◆ Required action ◆
On how many lines of the data below does the word "every" appear? Reply with the number only.

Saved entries

====

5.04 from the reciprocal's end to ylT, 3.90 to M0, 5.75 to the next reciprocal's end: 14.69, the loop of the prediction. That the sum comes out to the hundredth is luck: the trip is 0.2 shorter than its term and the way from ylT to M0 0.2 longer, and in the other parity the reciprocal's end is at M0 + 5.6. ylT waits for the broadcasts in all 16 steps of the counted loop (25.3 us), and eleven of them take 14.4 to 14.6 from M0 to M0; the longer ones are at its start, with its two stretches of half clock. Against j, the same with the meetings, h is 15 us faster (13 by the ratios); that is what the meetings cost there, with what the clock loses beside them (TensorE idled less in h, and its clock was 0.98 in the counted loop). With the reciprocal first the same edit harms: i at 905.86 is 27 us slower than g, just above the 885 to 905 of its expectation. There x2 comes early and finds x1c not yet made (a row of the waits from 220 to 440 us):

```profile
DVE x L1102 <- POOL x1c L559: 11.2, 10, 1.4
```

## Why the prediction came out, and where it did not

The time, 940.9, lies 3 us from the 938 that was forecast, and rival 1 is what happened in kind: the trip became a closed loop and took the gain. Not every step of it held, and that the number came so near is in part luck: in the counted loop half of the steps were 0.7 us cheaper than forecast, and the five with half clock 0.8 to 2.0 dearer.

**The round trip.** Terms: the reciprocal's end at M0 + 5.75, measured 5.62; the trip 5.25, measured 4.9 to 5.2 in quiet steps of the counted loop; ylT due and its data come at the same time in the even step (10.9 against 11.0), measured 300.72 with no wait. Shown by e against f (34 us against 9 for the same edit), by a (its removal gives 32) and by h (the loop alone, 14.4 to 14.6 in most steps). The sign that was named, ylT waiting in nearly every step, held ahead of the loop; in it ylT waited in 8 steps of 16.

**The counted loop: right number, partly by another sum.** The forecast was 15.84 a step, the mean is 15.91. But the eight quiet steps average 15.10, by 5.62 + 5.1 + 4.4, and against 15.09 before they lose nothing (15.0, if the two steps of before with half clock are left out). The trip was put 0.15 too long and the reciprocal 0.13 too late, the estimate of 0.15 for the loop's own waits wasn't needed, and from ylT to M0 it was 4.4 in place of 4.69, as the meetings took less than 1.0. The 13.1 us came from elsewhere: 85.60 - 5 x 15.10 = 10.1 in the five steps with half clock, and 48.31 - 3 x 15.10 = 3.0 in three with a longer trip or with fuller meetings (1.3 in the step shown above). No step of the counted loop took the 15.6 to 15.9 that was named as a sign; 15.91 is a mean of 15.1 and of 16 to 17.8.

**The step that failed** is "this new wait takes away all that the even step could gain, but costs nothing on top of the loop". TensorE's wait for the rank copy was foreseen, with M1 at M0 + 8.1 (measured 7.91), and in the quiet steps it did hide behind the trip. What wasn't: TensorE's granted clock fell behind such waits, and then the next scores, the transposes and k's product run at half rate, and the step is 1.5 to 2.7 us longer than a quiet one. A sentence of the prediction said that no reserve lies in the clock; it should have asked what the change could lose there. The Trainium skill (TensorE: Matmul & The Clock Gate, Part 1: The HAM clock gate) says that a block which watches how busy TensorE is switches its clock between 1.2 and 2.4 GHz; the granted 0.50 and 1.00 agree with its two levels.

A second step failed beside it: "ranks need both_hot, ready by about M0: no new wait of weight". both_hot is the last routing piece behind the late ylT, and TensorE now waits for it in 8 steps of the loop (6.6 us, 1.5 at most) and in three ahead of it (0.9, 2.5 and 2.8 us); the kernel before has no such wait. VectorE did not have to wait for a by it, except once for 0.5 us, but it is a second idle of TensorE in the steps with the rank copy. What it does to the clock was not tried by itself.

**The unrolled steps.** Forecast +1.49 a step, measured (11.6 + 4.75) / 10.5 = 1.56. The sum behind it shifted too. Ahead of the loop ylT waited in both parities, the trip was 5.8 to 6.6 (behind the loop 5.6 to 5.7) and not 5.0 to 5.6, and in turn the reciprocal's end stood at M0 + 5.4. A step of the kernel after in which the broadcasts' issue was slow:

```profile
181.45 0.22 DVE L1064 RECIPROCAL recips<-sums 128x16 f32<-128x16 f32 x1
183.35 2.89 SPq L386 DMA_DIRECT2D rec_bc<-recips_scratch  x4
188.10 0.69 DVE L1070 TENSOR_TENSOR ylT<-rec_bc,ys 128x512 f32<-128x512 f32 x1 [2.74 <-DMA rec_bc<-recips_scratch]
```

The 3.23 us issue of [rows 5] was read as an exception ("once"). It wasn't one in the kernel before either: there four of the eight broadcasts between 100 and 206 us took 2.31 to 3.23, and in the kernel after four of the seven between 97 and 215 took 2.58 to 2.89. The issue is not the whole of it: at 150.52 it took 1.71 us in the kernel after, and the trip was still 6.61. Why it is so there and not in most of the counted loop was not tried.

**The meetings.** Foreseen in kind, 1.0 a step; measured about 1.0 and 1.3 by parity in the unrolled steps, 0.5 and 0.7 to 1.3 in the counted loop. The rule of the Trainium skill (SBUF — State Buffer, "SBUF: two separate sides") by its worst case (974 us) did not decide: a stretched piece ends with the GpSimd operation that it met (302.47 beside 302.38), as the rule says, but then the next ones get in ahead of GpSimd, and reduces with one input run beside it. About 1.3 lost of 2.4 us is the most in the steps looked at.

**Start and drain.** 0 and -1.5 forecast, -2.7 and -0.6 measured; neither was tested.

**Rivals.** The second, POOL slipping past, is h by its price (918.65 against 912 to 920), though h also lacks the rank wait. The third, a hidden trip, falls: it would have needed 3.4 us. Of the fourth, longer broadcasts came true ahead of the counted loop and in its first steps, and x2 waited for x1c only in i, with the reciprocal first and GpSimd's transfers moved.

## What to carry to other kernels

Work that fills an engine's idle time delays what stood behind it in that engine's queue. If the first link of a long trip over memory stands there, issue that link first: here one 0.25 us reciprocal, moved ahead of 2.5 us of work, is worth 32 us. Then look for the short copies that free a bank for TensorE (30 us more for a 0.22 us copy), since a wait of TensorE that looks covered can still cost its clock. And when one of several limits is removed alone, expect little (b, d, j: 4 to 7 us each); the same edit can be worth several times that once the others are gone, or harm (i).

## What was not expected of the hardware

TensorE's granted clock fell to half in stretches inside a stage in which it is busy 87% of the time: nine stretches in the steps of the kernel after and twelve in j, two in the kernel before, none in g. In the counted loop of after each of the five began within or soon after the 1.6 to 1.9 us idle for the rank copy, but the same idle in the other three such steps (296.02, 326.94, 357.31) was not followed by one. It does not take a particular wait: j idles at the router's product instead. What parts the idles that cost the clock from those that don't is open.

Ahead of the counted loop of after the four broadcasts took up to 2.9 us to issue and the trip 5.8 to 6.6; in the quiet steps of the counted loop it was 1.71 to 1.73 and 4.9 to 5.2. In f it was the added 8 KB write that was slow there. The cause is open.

====

◆ Task result ◆
2